Miguel Facussé, a biofuel boss and cocaine importer known by the U.S. State Department, works closely with the Honduran police and military which receive generous funding from U.S. bosses under the pretext of the “war on drugs.”
Racist Attack on Women and Youth
Most of these immigrants are women workers and youth. Roughly one million migrants have come from Honduras, one of the most dangerous places in the world outside active war zones. While they flee the sexist and racist terror of their home country, more sexism and racism awaits them here. Many stay in the facility only to be deported back to their deaths. The racist detention center is the largest in Texas and can hold up to 2,400 detainees. It is run by the profiteering Corrections Corporation of America, a private company.
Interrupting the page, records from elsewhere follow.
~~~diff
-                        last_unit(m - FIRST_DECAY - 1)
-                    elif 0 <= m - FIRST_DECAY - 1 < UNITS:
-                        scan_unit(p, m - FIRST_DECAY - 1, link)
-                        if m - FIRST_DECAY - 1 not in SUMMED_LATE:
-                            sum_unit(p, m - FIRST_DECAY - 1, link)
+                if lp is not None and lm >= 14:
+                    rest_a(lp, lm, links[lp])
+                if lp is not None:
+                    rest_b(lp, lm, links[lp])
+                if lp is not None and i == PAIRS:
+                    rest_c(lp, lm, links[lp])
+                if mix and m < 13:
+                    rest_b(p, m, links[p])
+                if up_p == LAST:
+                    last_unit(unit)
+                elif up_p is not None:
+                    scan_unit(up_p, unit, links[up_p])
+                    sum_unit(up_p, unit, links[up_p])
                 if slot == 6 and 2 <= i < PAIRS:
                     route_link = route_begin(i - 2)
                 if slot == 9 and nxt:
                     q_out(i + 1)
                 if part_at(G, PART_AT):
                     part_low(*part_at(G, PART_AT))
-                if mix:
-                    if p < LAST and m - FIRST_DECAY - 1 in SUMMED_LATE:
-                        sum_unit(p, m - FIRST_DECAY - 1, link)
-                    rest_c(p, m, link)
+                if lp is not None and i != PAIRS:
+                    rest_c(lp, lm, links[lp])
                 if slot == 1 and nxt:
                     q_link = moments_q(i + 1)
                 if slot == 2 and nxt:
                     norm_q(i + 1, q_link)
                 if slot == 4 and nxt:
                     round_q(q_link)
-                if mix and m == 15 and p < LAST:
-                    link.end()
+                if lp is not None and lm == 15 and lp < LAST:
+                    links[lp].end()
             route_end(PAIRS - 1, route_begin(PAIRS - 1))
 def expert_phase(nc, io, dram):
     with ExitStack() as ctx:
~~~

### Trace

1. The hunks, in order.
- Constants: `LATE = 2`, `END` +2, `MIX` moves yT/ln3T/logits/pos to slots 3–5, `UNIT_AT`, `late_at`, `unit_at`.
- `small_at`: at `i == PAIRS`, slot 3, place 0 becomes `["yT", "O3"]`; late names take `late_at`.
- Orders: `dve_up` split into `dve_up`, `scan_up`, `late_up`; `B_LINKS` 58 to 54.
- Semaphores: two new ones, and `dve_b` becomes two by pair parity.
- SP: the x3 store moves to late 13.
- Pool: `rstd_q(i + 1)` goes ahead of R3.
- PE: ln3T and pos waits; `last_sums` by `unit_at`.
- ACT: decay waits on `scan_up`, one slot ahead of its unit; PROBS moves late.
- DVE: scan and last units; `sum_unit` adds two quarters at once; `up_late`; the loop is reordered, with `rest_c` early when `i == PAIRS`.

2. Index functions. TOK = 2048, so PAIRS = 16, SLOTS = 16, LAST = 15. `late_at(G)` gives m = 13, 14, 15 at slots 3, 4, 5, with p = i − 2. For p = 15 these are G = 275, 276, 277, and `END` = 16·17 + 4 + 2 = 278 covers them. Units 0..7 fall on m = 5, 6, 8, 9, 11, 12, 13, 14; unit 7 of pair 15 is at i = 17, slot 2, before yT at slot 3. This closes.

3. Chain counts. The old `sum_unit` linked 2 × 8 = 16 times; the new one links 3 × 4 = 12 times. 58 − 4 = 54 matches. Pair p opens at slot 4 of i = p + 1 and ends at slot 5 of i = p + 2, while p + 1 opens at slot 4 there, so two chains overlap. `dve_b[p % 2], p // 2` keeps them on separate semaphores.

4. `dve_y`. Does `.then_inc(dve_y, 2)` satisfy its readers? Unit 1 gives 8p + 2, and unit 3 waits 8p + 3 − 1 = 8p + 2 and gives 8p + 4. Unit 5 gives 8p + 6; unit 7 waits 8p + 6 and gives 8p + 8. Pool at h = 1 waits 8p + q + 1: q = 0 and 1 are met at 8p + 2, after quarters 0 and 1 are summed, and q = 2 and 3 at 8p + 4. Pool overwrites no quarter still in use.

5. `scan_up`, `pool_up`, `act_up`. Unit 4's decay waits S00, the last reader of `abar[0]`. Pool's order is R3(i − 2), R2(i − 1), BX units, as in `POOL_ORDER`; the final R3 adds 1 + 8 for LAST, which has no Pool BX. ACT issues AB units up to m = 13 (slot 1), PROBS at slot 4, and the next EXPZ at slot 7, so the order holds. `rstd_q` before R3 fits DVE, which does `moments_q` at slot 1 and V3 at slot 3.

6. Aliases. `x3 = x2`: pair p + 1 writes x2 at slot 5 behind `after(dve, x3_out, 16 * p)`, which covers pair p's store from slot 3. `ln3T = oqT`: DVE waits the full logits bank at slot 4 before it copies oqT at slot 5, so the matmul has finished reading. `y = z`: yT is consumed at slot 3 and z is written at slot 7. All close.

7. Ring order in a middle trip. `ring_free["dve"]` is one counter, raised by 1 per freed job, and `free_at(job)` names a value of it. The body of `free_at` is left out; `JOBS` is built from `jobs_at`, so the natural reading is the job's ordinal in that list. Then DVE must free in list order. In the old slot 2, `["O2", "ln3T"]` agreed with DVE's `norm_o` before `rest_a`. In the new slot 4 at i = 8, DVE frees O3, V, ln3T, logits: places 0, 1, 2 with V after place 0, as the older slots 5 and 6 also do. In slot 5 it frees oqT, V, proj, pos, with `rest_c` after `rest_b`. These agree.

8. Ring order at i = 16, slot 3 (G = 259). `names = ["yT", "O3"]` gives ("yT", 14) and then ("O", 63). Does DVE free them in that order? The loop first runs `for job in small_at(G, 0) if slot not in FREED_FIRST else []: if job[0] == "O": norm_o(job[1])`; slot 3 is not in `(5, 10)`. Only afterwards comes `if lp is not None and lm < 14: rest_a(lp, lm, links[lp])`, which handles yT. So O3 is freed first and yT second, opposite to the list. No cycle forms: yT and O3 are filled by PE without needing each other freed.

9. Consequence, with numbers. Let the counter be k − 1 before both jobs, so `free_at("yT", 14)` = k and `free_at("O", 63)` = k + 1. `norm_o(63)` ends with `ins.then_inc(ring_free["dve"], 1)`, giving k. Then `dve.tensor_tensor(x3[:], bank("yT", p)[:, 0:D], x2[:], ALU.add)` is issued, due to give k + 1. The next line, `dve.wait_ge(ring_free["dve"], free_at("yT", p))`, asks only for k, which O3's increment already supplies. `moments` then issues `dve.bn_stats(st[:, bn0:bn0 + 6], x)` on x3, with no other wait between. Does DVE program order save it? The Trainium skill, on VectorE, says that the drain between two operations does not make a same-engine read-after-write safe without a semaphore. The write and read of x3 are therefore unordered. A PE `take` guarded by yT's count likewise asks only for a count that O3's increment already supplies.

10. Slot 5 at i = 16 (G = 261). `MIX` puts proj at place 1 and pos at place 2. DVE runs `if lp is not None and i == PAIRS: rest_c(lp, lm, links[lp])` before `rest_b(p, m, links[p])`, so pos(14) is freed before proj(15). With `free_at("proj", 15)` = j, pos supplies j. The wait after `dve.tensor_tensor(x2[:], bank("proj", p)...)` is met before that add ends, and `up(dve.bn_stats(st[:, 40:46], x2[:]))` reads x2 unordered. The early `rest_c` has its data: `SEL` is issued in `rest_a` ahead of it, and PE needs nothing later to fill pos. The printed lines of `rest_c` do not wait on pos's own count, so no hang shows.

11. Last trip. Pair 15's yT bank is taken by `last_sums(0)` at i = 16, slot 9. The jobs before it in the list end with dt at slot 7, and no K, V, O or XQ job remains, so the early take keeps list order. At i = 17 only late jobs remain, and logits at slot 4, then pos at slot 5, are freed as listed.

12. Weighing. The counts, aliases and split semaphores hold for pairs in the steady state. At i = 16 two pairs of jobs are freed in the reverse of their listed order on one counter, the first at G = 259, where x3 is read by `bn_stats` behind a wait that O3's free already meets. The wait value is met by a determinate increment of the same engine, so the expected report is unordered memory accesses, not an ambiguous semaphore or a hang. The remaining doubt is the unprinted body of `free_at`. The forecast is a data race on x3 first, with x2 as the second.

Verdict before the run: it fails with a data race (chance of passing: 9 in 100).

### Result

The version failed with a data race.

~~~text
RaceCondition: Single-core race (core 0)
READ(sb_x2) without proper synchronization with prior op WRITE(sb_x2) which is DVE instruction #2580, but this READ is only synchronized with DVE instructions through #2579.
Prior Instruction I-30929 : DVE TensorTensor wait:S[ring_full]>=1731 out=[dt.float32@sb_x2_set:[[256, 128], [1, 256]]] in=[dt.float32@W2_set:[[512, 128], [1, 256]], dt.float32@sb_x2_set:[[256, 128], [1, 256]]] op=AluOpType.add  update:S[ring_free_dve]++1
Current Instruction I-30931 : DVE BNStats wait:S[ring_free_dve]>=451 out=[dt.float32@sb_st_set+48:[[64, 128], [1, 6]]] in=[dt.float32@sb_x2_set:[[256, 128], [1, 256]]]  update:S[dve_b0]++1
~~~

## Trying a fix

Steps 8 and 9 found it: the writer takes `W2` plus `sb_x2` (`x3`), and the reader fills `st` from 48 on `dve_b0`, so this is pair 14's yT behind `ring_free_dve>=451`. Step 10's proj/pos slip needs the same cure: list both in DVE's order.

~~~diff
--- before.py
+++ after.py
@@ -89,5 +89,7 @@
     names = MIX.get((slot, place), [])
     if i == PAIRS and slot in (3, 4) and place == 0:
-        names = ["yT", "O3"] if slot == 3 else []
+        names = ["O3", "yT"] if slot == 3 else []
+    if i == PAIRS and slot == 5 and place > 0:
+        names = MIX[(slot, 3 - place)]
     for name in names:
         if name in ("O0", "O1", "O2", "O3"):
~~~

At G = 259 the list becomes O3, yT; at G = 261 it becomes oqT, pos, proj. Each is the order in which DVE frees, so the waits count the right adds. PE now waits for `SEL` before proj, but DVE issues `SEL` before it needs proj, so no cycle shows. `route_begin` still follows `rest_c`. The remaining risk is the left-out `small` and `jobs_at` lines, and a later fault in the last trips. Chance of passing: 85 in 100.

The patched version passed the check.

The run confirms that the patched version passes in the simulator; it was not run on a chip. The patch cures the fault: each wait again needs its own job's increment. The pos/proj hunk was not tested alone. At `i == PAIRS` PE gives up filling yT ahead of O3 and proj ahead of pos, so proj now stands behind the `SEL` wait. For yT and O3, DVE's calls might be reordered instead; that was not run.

We had planned to go to Dilley on May Day to bring our message of communism, anti-racism, class struggle and revolution to the other organizations that had planned the march. While there, we passed out flyers calling for communism to nearly everyone at the march and to those watching, and distributed 50 CHALLENGES. We explained that capitalist-created borders are the problem because they only serve the bosses’ need to exploit workers and keep us ideologically divided.
The protesters were mostly positive in their response. People were curious to find communist literature in a town with a racist detention center.
During the march our contingent was the most vocal. We led militant chants while flying our banner. We had passed by a prison built right next to the detention center. Pointing to both buildings we chanted, “Show us what fascism looks like, this is what fascism looks like!” Many people were on board with our chants. A whole group chanted with us, changing “Si Se Puede” (Yes we can!) and other meaningless lines. We shouted, “Las luchas obreras no tienen fronteras!” (“Workers have no borders!”) We kept the energy high the whole distance.
After the march, we returned to where we met our friends and presented a skit about racist police terror, how it affects the working class, and why we should fight back against all forms of racism. The skit portrayed police murders as efforts by the bosses’ state to keep us in fear in order to divide and weaken us. It also explained that inter-imperialist rivalries compel the bosses to intensify murders by racist cops and mass deportations domestically to discipline the working class into submission.
Near the end some comrades gave emotional testimonials about why they joined the Party, describing the horrors of capitalism in a very personal manner which moved our friends. The skit provoked many conversations about smashing capitalism. In closing we sang Bella Ciao and The Internationale.
This May Day was the most productive in a while. By reaching out to people in other cities as well as our own, we strengthened our forces and helped spread the message of multi-racial unity among the working class. By changing a dull and fruitless march to the tune of anti-racism and pro-communism we promoted a solution to capitalism’s woes. Having an overwhelmingly positive response to the presentation at our May Day celebration from our friends and an effective march has inspired us for the year ahead. From now until the next May Day we plan to work even harder in the fight for multi-racial unity, anti-racism, anti-sexism and communism.